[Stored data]
>>>>>
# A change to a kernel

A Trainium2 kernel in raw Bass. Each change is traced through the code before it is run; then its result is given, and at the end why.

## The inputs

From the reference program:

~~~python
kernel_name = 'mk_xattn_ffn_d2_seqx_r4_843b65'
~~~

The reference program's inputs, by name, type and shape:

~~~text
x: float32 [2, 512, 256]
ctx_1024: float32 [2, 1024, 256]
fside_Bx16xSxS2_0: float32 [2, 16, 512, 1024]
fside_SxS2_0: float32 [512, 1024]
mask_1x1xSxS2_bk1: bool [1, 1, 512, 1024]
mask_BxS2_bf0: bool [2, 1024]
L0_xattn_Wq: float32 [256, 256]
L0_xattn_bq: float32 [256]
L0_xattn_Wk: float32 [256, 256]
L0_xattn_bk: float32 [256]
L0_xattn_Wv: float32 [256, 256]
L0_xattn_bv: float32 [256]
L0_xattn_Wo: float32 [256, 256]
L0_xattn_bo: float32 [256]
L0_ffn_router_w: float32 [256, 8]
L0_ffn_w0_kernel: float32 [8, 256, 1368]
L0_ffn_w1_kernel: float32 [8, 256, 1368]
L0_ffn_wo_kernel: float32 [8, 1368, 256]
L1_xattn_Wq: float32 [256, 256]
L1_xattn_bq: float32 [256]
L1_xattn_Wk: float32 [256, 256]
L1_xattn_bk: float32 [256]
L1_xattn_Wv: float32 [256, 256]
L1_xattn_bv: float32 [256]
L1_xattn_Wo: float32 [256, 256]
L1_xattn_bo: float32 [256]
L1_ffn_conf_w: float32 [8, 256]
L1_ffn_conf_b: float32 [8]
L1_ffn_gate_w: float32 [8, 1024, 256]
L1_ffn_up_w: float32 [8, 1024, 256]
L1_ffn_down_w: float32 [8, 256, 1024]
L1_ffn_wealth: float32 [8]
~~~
<<<<<
What is needed is an exact printout of every line from the one with "mask_1x1xSxS2_bk1: bool [1, 1, 512, 1024]" through the end of the data, including both, and nothing more.

◆ **Result of this task**
mask_1x1xSxS2_bk1: bool [1, 1, 512, 1024]
mask_BxS2_bf0: bool [2, 1024]
L0_xattn_Wq: float32 [256, 256]
L0_xattn_bq: float32 [256]
L0_xattn_Wk: float32 [256, 256]
L0_xattn_bk: float32 [256]
L0_xattn_Wv: float32 [256, 256]
L0_xattn_bv: float32 [256]
L0_xattn_Wo: float32 [256, 256]
L0_xattn_bo: float32 [256]
L0_ffn_router_w: float32 [256, 8]
L0_ffn_w0_kernel: float32 [8, 256, 1368]
L0_ffn_w1_kernel: float32 [8, 256, 1368]
L0_ffn_wo_kernel: float32 [8, 1368, 256]
L1_xattn_Wq: float32 [256, 256]
L1_xattn_bq: float32 [256]
L1_xattn_Wk: float32 [256, 256]
L1_xattn_bk: float32 [256]
L1_xattn_Wv: float32 [256, 256]
L1_xattn_bv: float32 [256]
L1_xattn_Wo: float32 [256, 256]
L1_xattn_bo: float32 [256]
L1_ffn_conf_w: float32 [8, 256]
L1_ffn_conf_b: float32 [8]
L1_ffn_gate_w: float32 [8, 1024, 256]
L1_ffn_up_w: float32 [8, 1024, 256]
L1_ffn_down_w: float32 [8, 256, 1024]
L1_ffn_wealth: float32 [8]
~~~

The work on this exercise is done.